Today, thousands of migrants are incarcerated in concentration camps (although most media prefer the term detention camps) where they are subject to torture, rape and murder, but more than anything they are considered a human resource for criminals who trade them as slaves. At the AU – EU summit on 1 December, Juncker rightly remarked “[…]it is neither conceivable, nor acceptable for Europe to close its eyes to this tragedy, a daily tragedy for so many people – children, women, men – in Libya."

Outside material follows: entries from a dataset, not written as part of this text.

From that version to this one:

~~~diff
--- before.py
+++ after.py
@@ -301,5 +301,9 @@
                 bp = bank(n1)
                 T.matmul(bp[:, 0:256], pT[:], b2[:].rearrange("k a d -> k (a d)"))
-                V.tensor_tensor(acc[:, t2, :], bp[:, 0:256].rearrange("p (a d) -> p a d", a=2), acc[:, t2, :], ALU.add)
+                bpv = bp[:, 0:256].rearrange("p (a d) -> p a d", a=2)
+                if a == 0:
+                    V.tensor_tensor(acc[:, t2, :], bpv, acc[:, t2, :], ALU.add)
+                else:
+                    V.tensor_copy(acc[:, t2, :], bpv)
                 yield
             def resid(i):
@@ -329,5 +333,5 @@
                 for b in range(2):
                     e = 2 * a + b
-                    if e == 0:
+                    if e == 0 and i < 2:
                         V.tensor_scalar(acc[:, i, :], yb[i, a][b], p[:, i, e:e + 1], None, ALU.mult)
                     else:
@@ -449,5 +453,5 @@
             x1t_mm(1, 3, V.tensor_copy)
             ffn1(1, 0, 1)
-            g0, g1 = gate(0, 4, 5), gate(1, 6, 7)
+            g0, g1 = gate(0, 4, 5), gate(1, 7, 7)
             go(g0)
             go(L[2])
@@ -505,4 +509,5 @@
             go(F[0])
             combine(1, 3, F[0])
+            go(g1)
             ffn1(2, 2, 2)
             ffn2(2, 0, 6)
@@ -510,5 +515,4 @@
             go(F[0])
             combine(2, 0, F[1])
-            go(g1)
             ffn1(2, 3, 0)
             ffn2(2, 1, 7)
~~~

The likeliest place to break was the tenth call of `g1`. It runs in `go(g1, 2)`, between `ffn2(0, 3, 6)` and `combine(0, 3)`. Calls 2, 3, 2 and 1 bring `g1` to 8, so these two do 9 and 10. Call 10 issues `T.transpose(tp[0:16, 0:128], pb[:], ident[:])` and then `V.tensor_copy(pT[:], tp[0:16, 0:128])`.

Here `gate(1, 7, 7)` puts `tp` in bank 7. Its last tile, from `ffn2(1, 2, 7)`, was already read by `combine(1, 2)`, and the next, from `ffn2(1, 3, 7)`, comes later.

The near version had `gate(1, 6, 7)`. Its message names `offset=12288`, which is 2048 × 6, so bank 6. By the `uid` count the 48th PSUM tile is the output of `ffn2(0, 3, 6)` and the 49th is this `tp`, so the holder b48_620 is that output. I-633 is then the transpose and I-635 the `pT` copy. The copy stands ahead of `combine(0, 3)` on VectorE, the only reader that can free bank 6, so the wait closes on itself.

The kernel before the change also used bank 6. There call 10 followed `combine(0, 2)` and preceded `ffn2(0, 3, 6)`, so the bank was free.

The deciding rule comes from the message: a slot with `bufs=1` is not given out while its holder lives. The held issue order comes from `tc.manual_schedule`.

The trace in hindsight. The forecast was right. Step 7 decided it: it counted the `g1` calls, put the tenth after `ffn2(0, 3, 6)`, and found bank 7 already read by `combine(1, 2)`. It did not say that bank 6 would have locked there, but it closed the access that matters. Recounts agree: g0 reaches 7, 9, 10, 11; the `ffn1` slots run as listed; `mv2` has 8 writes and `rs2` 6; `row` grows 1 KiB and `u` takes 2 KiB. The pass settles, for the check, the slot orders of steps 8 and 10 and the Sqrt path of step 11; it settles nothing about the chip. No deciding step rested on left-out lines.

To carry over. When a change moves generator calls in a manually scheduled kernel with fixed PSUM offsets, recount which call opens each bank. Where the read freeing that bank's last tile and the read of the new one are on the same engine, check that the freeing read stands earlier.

No wonder that Obama distanced himself from the Libyan disaster. In an interview with The Atlantic in early 2016, Obama was asked about possible mistakes of his presidency. “When I go back and I ask myself what went wrong… there’s room for criticism, because I had more faith in the Europeans, given Libya’s proximity, being invested in the follow-up.” He was even quoted calling Libya a “shit show”. If one remembers the UN Security Council Resolution 1973 which allowed all necessary measures to prevent human rights abuses, one has to wonder why the current human rights abuses are not considered worthy of intervention.
In this context, it is regrettable that the most important item on President Tajani’s agenda is to reduce migration instead of dismantling the criminal structures which allow for large-scale human trafficking and slave trade. In Libya, Britain and France, in particular, have lost any semblance of credibility when it comes to human rights and state-building. Perhaps it is a good sign that the European Parliament is putting the new Marshall Plan on the agenda. But this Marshall Plan, if ever implemented, may come too late, as climate change progresses.
Solidarity or fortress
However, inaction is not an option. What should the EU do?
First, the EU and its member states must under no circumstances strike a deal with any of the militias operating in Libya. The European Parliament should put pressure on France and the UK to finally take responsibility for the destruction of Libya and agree to an increased intake of African refugees. If the EU wants to seriously tackle mass drownings in the Mediterranean, it has to press for a more liberal approach towards legal immigration from Africa.
Legal routes for entering Europe must be seen as a viable option and facilitated in Africa in order to reduce human trafficking. In times of escalating xenophobia across member states, the supranational actors in the EU must dare to be the voice of reason and uphold the values of the EU whose community ethos is supposedly built upon inalienable human rights. This means Europe has to decide whether to opt for solidarity or become a fortress sealed off from Africa and paying autocrats and warlords to stop the refugee flow. So far, the latter seems to be closer to the truth. Solidarity would also mean solidarity with Italy and Greece who are bearing the brunt of the daily crisis in the Mediterranean.
Moreover, the EU has to stop European fishing vessels from contributing to the over-fishing across the West-African coastline. Loopholes in the regulatory environment must be closed. The EU should then aggressively pressure China to follow its example by drawing more attention to China’s opaque exploitation of African resources. Normative pressure can be used as geo-strategic leverage once sufficient credibility is established.
As for climate change, the EU will not be able to reverse it. Conservation biologist Guy McPherson famously considers the entire human species could become extinct in the near future due to abrupt and exponential climate change. We can take comfort in the fact that most climate change experts are slightly less pessimistic. But either way we have to come to terms with the unremitting nature of global warming. It will get much worse.
Alim Baluch is a teaching fellow at the University of Bath, specialising in German politics and society.